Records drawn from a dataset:

+ + + +

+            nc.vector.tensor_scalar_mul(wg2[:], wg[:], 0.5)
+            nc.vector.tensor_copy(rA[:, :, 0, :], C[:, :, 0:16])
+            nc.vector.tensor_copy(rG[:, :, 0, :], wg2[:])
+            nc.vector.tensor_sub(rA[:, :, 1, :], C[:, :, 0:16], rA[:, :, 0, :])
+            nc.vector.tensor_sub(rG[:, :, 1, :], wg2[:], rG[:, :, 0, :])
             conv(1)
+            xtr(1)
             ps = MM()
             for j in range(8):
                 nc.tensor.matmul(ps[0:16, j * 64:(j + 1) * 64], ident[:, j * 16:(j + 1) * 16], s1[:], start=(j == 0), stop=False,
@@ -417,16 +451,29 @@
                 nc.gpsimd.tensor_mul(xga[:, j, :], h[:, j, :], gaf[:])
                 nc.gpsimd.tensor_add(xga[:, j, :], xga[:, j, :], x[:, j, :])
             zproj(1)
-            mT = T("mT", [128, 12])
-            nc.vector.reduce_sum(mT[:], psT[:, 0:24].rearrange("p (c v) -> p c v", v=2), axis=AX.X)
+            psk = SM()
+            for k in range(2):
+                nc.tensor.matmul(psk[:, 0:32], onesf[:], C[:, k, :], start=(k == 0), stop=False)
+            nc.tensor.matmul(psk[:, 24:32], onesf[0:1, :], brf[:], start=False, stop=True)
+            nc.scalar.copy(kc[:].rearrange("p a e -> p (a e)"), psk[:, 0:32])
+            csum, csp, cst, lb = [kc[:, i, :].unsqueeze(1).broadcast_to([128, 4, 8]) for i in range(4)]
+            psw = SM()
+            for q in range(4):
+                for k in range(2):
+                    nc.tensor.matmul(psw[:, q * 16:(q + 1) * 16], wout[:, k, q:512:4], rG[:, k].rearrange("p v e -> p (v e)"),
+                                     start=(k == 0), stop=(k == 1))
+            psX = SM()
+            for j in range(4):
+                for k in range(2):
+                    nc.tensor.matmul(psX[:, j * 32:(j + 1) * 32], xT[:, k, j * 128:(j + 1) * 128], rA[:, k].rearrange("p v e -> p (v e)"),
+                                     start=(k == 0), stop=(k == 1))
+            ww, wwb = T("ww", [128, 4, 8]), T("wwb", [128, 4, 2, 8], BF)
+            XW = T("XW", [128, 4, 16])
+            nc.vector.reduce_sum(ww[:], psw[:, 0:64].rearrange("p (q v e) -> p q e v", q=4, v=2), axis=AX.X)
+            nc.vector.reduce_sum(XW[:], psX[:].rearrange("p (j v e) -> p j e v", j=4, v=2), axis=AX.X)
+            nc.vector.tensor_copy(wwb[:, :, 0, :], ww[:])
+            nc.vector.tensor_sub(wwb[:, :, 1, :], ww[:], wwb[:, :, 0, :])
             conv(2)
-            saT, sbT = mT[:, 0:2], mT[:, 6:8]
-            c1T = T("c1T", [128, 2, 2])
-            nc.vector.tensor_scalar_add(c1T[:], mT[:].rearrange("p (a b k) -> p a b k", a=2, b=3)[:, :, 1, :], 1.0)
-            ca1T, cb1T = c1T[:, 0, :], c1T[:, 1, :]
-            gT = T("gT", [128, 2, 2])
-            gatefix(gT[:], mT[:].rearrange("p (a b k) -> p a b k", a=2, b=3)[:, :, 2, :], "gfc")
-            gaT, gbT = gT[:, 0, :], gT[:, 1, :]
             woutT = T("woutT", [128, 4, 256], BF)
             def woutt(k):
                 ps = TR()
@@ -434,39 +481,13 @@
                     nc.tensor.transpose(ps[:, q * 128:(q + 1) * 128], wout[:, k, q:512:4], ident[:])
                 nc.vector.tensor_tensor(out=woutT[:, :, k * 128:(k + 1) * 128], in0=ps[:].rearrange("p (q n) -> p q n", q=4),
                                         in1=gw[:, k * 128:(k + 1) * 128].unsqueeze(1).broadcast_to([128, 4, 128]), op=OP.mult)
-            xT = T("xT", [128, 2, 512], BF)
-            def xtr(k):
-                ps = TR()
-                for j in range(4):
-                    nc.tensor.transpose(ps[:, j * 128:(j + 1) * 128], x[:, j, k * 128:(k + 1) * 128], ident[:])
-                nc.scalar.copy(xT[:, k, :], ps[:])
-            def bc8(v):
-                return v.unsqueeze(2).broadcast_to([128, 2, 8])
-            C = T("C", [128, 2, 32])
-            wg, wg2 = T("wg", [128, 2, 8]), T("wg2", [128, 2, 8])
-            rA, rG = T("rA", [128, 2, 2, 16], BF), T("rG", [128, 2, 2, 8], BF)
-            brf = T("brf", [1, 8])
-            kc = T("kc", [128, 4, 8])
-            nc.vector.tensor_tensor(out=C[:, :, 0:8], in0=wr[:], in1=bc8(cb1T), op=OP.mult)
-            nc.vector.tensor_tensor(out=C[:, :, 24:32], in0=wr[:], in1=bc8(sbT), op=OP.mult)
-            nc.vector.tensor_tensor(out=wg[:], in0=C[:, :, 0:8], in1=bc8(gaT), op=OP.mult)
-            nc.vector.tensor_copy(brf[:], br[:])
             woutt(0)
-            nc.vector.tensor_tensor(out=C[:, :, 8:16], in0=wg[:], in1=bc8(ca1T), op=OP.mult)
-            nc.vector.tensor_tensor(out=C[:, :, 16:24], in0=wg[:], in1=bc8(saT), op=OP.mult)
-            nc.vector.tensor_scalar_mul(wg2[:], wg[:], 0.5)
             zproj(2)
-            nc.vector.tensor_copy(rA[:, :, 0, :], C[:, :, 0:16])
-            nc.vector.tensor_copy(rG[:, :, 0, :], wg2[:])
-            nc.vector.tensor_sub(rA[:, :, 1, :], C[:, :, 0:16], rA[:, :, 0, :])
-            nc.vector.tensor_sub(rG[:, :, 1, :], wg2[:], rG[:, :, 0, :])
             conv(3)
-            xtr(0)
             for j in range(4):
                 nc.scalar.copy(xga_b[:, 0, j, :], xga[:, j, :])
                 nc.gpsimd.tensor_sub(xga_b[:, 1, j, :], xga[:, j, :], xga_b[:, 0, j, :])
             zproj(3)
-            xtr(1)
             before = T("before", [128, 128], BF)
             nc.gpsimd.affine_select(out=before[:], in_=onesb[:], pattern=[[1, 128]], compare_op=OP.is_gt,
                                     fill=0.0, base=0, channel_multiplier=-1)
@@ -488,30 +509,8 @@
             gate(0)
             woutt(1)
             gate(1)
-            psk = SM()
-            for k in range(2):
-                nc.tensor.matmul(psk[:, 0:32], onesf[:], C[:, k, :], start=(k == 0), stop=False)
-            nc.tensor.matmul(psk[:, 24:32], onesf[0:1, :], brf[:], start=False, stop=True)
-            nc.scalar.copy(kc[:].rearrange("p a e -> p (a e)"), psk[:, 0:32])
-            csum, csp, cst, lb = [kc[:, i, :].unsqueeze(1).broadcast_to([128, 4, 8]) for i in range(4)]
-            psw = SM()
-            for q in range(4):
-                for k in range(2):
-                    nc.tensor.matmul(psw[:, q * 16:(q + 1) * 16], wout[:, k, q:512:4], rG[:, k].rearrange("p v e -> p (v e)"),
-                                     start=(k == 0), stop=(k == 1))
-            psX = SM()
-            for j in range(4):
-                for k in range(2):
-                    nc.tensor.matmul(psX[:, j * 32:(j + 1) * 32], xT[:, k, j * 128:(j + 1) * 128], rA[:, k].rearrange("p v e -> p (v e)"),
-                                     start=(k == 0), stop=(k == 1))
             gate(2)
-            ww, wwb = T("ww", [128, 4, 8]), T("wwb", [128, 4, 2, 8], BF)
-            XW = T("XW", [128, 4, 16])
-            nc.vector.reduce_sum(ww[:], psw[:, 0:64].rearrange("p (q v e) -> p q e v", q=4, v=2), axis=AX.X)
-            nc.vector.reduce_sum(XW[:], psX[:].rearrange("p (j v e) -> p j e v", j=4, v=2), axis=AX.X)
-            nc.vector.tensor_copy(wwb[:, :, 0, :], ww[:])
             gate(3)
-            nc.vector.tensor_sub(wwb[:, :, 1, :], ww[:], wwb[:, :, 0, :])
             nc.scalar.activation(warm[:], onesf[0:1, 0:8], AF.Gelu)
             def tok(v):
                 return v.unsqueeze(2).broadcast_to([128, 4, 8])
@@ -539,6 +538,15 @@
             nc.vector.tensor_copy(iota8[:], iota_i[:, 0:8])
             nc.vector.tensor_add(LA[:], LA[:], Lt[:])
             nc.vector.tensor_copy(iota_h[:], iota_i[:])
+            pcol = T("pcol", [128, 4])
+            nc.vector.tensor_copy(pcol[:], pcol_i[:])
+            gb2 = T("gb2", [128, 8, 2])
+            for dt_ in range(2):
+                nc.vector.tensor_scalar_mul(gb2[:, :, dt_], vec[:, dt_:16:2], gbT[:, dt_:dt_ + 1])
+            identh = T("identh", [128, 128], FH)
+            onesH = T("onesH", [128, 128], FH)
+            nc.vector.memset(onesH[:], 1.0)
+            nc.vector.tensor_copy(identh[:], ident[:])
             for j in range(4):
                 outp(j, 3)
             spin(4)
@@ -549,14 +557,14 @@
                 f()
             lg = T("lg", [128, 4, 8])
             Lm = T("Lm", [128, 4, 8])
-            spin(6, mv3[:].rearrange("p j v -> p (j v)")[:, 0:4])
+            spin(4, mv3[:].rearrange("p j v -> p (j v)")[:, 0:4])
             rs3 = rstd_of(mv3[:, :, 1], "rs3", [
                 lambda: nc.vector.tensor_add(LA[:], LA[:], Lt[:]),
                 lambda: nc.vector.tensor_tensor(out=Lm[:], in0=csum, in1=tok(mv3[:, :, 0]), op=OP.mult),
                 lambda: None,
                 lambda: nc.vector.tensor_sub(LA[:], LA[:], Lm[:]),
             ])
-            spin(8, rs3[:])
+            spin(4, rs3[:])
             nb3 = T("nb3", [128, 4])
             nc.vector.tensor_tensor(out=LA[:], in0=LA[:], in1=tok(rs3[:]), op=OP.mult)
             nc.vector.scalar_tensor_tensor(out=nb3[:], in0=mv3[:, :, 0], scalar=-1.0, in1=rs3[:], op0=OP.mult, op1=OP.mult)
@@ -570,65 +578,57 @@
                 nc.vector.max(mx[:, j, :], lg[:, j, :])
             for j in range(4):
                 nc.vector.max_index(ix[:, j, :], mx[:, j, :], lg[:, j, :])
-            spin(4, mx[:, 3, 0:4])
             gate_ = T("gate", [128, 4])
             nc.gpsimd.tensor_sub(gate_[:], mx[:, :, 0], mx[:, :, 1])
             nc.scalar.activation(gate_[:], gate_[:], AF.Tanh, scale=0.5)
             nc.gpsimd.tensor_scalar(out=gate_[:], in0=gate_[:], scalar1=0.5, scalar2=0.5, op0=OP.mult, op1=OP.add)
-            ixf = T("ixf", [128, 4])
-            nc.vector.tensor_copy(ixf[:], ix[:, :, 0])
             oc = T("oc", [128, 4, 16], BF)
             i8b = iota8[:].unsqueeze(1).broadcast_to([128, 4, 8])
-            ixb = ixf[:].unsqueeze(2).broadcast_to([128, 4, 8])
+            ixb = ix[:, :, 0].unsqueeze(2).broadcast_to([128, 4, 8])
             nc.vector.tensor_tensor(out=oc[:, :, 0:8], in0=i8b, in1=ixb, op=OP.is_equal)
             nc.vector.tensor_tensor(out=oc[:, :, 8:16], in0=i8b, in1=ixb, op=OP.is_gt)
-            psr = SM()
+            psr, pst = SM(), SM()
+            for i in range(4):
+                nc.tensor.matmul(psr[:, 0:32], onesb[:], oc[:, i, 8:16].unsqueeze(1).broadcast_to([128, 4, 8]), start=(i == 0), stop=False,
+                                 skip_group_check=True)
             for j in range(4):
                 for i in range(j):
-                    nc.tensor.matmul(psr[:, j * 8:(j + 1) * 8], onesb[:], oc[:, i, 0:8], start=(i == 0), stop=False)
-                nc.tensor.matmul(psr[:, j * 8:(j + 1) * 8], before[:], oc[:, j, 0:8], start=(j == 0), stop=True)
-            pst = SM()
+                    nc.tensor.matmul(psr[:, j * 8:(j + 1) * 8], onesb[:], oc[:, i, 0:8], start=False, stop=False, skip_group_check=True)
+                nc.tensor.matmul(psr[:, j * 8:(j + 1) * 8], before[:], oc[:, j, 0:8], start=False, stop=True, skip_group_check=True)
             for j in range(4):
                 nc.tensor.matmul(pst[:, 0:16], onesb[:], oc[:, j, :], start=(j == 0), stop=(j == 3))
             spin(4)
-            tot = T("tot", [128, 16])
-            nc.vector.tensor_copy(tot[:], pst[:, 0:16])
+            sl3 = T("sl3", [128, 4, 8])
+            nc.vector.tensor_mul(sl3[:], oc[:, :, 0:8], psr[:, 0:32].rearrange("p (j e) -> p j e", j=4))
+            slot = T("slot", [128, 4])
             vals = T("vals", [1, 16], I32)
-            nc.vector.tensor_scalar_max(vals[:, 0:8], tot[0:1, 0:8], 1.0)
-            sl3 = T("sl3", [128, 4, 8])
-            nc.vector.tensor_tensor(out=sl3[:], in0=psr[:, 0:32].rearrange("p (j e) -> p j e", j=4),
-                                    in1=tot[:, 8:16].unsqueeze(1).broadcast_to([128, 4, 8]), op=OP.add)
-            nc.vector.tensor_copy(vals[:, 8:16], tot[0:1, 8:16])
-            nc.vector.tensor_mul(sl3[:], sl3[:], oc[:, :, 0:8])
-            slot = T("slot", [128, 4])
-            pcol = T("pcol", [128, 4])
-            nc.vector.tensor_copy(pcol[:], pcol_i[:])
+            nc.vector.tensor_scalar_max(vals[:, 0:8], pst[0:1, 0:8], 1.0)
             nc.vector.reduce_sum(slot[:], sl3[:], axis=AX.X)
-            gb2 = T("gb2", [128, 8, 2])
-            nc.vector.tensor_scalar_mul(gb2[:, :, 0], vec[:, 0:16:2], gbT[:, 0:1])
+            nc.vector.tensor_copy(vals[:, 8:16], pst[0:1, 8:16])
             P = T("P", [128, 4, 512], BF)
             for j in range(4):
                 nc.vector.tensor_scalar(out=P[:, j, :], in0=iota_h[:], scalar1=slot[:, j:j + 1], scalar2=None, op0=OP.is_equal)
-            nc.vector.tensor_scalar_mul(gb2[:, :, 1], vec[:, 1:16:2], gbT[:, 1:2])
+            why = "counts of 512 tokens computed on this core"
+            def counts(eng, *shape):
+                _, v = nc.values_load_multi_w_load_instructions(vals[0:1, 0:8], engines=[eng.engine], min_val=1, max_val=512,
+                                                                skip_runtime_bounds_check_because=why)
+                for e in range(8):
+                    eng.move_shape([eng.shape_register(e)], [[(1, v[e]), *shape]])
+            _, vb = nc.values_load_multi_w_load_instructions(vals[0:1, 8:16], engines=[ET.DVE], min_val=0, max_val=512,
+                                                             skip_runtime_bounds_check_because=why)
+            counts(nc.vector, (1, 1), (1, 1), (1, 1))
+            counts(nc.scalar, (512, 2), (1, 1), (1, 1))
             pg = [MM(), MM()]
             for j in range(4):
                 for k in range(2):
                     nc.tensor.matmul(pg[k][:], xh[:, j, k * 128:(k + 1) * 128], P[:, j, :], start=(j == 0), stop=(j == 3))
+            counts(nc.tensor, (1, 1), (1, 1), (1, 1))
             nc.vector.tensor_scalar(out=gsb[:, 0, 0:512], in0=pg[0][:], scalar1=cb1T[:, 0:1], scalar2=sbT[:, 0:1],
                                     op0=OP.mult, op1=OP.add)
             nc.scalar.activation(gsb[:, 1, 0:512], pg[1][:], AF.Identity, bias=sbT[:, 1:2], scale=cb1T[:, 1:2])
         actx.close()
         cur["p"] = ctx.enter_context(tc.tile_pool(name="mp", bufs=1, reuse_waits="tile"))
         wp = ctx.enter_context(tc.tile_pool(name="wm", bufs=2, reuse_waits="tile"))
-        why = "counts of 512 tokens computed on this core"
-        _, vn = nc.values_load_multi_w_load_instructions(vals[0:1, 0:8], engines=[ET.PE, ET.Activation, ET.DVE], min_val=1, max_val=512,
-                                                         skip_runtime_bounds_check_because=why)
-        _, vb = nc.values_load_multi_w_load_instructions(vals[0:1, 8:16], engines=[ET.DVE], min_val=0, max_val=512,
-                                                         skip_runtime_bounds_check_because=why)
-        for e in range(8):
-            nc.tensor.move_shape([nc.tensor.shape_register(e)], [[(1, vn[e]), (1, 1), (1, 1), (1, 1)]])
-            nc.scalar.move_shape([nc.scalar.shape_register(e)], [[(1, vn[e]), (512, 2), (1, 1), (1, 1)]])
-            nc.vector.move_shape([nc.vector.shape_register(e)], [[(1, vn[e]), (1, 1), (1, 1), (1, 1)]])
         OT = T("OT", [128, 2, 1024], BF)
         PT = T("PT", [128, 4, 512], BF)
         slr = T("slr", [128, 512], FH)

+ + + +

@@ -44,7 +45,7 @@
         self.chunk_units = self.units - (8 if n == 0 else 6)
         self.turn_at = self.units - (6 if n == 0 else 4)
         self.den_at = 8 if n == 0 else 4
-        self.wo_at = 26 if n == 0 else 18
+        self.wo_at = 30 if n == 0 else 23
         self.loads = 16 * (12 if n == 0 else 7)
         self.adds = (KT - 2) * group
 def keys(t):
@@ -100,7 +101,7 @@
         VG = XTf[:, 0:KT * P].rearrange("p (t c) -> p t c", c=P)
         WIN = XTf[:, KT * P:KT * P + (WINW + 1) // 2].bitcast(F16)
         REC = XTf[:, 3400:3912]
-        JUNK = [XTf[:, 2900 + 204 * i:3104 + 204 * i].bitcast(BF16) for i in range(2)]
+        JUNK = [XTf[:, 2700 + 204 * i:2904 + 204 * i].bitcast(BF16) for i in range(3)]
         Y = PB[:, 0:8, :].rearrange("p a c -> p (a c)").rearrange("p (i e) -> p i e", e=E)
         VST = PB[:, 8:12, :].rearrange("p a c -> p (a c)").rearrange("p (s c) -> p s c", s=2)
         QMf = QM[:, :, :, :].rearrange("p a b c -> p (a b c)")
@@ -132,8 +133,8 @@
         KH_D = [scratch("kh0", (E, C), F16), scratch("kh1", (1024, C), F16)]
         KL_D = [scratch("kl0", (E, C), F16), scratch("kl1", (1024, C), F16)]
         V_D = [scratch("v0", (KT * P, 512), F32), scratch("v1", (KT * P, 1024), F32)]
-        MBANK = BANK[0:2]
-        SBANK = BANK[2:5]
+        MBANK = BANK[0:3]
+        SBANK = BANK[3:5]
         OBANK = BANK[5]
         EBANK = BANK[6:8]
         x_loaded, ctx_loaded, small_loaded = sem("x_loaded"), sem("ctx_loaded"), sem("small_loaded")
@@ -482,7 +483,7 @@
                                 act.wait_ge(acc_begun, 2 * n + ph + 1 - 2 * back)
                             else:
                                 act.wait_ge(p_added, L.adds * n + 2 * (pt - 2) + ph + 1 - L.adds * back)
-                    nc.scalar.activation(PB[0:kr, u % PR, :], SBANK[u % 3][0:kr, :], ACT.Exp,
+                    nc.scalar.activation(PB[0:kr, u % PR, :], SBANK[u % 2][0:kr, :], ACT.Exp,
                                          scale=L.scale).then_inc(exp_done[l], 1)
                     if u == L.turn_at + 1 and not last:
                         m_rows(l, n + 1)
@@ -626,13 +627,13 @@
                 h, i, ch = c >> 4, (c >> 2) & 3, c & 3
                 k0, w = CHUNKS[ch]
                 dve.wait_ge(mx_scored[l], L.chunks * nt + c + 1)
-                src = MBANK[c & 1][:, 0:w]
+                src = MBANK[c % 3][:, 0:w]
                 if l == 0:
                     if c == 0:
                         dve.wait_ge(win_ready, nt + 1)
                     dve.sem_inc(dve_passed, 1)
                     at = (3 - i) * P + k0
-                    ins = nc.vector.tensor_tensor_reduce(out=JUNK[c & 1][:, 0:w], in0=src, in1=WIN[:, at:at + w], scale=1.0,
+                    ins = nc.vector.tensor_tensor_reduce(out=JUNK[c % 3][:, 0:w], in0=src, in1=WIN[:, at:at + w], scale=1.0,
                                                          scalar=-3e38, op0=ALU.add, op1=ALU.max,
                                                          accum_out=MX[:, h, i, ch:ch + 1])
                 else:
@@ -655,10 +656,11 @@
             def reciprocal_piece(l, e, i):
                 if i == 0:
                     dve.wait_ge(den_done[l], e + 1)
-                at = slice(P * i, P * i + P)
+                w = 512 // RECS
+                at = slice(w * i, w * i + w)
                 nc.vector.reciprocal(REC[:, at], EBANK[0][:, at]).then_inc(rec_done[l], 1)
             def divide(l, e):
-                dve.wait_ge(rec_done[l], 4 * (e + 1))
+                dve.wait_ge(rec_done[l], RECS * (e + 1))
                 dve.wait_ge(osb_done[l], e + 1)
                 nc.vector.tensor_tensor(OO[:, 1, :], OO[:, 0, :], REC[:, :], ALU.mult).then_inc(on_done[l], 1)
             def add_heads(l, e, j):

+ + + +

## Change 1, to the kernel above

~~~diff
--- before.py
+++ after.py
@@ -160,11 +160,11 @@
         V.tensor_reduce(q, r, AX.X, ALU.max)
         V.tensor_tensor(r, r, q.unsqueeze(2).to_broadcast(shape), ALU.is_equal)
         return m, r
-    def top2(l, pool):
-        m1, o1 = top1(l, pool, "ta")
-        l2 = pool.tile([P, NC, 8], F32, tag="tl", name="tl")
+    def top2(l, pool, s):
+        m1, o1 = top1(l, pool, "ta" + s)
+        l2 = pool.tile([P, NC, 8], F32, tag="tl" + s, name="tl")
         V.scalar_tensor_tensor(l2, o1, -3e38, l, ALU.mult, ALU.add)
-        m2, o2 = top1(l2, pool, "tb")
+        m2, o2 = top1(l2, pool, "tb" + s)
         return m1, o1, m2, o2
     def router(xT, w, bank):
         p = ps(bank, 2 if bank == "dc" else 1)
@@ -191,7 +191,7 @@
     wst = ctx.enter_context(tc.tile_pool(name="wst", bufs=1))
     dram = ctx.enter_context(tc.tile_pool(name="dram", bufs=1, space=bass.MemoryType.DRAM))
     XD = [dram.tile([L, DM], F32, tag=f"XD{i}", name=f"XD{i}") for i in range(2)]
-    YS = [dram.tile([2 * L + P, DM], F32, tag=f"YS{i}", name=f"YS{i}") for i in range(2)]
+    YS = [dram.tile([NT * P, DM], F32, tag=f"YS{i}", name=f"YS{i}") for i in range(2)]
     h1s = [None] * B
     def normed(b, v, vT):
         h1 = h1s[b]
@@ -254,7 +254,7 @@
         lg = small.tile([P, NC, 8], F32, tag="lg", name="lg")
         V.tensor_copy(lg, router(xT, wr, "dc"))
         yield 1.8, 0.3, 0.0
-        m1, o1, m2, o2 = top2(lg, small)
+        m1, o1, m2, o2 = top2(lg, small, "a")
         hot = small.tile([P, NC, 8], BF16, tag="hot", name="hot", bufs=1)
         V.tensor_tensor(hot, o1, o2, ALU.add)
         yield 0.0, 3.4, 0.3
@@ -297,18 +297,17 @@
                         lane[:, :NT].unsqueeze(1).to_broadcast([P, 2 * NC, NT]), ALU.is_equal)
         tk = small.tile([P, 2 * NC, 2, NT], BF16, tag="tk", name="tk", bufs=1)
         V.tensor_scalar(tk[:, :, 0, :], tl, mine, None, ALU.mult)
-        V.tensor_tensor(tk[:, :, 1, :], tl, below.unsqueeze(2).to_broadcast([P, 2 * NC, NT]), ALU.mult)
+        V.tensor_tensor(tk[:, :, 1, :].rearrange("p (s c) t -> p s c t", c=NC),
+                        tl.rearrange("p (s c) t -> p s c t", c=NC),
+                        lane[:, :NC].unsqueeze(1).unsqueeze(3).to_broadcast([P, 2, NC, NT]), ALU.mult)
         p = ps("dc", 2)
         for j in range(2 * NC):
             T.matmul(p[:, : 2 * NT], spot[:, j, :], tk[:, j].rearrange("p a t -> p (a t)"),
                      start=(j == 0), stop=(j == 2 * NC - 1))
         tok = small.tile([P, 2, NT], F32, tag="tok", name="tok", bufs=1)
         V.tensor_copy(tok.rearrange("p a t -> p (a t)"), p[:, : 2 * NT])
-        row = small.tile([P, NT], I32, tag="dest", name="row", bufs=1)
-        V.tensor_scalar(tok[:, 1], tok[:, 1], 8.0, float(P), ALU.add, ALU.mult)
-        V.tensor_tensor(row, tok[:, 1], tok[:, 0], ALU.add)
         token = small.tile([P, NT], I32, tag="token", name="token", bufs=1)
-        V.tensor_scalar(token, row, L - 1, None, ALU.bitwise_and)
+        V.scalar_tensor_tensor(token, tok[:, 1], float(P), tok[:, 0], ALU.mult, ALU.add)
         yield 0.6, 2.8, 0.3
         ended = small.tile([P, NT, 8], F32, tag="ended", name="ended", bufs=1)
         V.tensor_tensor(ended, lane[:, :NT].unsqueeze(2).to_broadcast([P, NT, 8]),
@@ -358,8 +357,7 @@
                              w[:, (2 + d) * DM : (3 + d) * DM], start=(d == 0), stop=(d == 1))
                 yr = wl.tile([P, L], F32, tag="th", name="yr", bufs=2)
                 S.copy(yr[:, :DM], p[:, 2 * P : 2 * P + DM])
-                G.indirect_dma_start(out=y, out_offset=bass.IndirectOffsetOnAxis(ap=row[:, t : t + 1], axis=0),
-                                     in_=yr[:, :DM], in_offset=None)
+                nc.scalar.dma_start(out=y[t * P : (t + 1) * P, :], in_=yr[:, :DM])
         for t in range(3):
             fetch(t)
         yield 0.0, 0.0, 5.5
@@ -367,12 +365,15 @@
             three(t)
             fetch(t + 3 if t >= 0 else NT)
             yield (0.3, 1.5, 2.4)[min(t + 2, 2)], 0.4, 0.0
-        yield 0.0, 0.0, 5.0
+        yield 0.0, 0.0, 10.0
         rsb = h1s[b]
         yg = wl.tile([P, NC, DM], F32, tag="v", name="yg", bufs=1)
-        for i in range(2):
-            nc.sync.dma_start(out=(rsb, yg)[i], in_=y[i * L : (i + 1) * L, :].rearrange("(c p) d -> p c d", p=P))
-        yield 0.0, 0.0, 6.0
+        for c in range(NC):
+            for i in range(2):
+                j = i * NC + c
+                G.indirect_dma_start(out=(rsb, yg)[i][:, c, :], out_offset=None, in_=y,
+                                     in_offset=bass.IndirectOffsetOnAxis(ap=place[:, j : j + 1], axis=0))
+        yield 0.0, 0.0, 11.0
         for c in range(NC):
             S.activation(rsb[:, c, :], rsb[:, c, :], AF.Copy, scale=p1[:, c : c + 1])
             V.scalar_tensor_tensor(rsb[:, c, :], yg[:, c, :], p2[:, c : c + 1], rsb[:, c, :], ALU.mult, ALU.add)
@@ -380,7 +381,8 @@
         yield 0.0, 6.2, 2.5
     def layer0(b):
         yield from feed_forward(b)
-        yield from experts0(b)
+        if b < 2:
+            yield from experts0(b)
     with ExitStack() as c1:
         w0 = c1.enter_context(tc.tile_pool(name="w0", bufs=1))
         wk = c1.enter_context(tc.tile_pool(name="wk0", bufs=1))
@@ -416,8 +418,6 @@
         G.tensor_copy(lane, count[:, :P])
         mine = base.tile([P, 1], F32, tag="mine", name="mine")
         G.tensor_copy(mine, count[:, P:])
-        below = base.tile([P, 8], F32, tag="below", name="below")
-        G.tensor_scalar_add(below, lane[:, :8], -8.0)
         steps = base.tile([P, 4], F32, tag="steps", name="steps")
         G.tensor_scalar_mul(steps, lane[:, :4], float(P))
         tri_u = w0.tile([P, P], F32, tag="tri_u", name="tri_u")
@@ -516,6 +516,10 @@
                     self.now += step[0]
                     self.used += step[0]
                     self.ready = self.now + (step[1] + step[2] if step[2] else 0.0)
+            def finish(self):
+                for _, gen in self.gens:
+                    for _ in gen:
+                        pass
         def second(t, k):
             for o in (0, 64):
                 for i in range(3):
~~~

+ + + +

Exercise goal:
Extract from the records above the lines from the one containing "-191,7 +191,7 @@" to the one containing "V.tensor_scalar(tk[:, :, 0, :], tl, mine, None, ALU.mult)", both lines included, exactly as they appear and with nothing else.

Exercise output:
@@ -191,7 +191,7 @@
     wst = ctx.enter_context(tc.tile_pool(name="wst", bufs=1))
     dram = ctx.enter_context(tc.tile_pool(name="dram", bufs=1, space=bass.MemoryType.DRAM))
     XD = [dram.tile([L, DM], F32, tag=f"XD{i}", name=f"XD{i}") for i in range(2)]
-    YS = [dram.tile([2 * L + P, DM], F32, tag=f"YS{i}", name=f"YS{i}") for i in range(2)]
+    YS = [dram.tile([NT * P, DM], F32, tag=f"YS{i}", name=f"YS{i}") for i in range(2)]
     h1s = [None] * B
     def normed(b, v, vT):
         h1 = h1s[b]
@@ -254,7 +254,7 @@
         lg = small.tile([P, NC, 8], F32, tag="lg", name="lg")
         V.tensor_copy(lg, router(xT, wr, "dc"))
         yield 1.8, 0.3, 0.0
-        m1, o1, m2, o2 = top2(lg, small)
+        m1, o1, m2, o2 = top2(lg, small, "a")
         hot = small.tile([P, NC, 8], BF16, tag="hot", name="hot", bufs=1)
         V.tensor_tensor(hot, o1, o2, ALU.add)
         yield 0.0, 3.4, 0.3
@@ -297,18 +297,17 @@
                         lane[:, :NT].unsqueeze(1).to_broadcast([P, 2 * NC, NT]), ALU.is_equal)
         tk = small.tile([P, 2 * NC, 2, NT], BF16, tag="tk", name="tk", bufs=1)
         V.tensor_scalar(tk[:, :, 0, :], tl, mine, None, ALU.mult)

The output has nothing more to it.